9. Unified Design Rules vs Anti-Patterns

This section consolidates all previous failure modes into clear architectural guidance.

9.1 Core Design Rules

Latency-aware by design

• RTT NAD ↔ PSN < 20–30 ms

• RTT PSN ↔ identity stores ideally < 5 ms

Session ownership is immutable

• One PSN per session

• Load balancer stickiness is mandatory

CoA is control-plane traffic

• Engineered

• Monitored

• Validated

Degraded mode is intentional

• Fail-open is always restricted

• Fail-close is explicit

• Recovery is rate-limited

• AAA recovery delay is mandatory at scale

9.2 Recurrent Anti-Patterns

If more than one applies, the issue is architectural, not tuning-related.

10. Latency Budget Model (Auth + Posture + Enforcement)

Latency must be treated as a budget, not as an afterthought.

10.1 End-to-End Latency Budget

The total must fit within the NAD timeout:

NAD timeout > (RTT NAD ↔ PSN)

• (RTT PSN ↔ Identity Stores)

• (ISE internal processing + queues)

• (CoA delivery and enforcement)

If this inequality is violated:

• Retries begin

• Failover triggers

• Ownership breaks

• Posture desynchronizes

10.2 Why Published Scale Numbers Often Fail in Production

Cisco scale figures typically assume:

• Near-zero packet loss

• Single-digit millisecond latency

• Minimal jitter

• Local identity stores

Real environments include:

• WAN / SD-WAN

• Cloud-hosted PSNs

• DNS and logging delays

• Intermittent identity store latency

Result:

Scale numbers must be derated, or instability is guaranteed.

11. Reference Architecture: Latency-Aware NAC

11.1 Regionalized Control Plane

Properties

• Low RTT within each region

• Multiple PSNs per failure domain

• No inter-regional authentication or posture

• Clear and enforceable ownership boundaries

12. Executive Summary (One-Page Mental Model)

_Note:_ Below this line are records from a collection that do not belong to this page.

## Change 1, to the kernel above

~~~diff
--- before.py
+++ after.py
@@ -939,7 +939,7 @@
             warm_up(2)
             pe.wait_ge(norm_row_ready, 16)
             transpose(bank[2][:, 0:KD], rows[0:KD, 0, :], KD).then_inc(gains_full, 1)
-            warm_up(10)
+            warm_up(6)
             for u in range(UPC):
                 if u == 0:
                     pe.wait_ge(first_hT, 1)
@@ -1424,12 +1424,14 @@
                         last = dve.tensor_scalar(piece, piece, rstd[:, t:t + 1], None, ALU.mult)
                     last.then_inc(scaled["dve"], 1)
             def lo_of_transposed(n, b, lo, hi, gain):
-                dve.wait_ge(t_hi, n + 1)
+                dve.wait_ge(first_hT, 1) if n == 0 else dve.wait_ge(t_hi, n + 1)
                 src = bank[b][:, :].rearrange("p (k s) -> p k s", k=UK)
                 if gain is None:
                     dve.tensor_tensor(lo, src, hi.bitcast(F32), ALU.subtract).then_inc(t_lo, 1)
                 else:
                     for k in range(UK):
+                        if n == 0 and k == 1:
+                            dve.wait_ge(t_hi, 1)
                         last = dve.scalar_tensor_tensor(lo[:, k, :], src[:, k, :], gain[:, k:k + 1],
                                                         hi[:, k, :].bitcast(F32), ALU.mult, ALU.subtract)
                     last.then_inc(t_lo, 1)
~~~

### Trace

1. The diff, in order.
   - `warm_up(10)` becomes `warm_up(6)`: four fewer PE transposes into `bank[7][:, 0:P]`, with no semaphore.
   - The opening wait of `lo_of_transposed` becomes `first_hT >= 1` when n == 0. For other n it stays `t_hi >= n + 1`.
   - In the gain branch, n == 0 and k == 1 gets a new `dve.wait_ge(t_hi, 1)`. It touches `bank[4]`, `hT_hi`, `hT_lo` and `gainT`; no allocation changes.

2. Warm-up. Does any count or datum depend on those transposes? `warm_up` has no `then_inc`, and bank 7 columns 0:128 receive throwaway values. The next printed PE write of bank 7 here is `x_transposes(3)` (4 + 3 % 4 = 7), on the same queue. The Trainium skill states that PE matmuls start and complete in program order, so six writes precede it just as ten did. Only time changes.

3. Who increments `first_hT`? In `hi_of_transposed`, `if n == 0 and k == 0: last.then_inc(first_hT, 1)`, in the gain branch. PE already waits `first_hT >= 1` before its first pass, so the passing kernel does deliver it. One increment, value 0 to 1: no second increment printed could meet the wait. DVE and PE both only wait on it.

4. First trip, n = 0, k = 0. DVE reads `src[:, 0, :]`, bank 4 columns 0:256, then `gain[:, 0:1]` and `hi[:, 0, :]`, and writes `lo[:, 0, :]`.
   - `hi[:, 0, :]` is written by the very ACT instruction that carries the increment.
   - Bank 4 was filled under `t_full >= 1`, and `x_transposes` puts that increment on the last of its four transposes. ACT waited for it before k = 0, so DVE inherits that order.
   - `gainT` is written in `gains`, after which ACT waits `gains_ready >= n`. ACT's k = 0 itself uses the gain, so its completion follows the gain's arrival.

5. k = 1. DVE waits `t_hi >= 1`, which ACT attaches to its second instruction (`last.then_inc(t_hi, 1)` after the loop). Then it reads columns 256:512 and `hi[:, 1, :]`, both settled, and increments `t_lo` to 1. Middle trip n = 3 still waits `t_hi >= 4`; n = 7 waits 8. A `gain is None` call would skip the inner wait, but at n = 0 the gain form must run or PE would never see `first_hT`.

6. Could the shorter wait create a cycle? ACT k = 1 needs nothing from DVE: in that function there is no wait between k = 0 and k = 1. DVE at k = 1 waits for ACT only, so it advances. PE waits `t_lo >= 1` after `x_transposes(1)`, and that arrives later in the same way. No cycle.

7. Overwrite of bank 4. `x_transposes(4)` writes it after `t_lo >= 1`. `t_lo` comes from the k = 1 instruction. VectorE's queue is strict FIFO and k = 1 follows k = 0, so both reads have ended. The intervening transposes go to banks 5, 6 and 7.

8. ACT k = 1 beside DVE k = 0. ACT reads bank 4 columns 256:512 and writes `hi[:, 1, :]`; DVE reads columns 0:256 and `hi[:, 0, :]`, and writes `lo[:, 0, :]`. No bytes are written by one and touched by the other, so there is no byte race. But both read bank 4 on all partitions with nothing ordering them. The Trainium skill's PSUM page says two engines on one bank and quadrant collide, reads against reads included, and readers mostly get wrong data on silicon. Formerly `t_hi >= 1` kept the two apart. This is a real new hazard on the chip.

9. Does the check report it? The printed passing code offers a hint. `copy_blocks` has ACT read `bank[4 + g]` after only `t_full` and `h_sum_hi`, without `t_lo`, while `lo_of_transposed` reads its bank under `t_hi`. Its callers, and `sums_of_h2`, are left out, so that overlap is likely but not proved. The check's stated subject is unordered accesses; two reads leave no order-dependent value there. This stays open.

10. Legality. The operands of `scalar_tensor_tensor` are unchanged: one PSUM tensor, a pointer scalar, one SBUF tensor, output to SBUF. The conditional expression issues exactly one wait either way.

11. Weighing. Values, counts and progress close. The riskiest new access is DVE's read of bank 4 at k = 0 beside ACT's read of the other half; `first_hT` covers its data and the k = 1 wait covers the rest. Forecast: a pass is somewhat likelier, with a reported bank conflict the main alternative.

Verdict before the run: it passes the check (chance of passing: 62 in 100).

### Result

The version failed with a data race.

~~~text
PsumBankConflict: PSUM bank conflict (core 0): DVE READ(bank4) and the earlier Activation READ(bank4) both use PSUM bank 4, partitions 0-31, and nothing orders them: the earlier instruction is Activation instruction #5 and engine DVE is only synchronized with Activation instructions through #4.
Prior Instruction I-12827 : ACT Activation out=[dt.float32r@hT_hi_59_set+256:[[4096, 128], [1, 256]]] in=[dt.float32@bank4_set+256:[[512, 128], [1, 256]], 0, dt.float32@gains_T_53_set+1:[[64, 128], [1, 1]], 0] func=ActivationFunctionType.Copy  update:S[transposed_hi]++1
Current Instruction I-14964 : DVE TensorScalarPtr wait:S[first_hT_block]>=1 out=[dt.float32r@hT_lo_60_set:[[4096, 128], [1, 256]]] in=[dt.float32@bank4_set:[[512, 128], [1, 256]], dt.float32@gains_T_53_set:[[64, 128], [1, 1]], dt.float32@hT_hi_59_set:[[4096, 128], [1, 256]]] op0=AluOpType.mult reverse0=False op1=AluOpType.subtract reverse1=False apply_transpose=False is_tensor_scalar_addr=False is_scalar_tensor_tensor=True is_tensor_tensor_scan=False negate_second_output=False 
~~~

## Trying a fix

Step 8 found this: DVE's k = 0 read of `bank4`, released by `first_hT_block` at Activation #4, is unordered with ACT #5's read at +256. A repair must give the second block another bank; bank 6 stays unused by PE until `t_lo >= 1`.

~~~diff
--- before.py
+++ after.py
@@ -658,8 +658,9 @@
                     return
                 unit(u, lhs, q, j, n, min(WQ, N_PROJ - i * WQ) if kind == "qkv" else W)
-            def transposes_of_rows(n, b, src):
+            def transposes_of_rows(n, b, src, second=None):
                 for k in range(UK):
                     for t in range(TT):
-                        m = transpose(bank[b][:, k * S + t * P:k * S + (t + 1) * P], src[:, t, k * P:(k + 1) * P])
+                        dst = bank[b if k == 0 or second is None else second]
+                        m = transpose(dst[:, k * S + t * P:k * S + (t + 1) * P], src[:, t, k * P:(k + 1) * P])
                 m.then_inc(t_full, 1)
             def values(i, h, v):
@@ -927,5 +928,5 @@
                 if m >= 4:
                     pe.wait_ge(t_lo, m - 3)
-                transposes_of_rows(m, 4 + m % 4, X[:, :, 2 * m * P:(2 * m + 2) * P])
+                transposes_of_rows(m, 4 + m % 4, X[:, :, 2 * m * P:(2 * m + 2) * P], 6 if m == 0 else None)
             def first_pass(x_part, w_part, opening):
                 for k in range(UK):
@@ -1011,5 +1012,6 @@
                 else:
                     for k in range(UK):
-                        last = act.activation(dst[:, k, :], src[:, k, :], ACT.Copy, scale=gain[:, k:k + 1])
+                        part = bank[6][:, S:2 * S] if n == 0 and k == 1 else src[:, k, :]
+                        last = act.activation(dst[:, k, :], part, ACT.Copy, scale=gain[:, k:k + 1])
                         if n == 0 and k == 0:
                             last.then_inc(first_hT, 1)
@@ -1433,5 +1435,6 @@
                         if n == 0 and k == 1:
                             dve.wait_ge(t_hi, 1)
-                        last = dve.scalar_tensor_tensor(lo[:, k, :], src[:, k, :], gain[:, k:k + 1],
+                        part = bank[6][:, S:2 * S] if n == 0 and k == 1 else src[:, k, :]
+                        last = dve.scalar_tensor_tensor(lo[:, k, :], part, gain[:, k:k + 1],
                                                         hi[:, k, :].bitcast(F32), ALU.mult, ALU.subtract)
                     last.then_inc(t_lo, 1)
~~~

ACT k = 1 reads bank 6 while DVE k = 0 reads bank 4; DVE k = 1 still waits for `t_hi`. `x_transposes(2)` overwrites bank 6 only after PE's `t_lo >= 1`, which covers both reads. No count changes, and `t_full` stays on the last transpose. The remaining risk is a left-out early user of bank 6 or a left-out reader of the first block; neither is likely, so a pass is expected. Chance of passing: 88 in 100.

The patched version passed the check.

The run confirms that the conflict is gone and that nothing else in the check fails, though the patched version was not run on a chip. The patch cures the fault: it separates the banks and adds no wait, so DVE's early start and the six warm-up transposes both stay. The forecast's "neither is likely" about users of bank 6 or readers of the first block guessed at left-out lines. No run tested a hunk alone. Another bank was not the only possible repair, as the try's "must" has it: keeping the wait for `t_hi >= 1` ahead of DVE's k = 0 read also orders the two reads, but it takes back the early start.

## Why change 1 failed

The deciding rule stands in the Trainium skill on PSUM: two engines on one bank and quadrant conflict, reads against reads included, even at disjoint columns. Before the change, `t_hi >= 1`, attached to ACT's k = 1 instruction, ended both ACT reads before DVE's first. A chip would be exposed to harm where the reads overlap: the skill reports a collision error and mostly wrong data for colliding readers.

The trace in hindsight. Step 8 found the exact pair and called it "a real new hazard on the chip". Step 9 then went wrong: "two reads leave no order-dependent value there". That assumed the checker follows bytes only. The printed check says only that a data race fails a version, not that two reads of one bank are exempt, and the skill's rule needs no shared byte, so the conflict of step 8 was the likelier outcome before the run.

• AAA and posture are control-plane systems

• Latency breaks state, not just performance

• Ownership drift causes silent failure

• Fail-open / fail-close are policy decisions

• Recovery without throttling causes instability

• If posture matters, latency must be engineered

Key Takeaway

NAC failures under latency are rarely caused by bugs. They are caused by implicit assumptions:

• That latency is negligible

• That failover is free

• That load balancing is harmless

• That degraded mode “just works”

In reality:

Authentication succeeds or fails at the speed of the control plane. Posture succeeds or fails at the speed of state alignment.

If these are not explicitly designed, the system will make decisions for you, usually the wrong ones.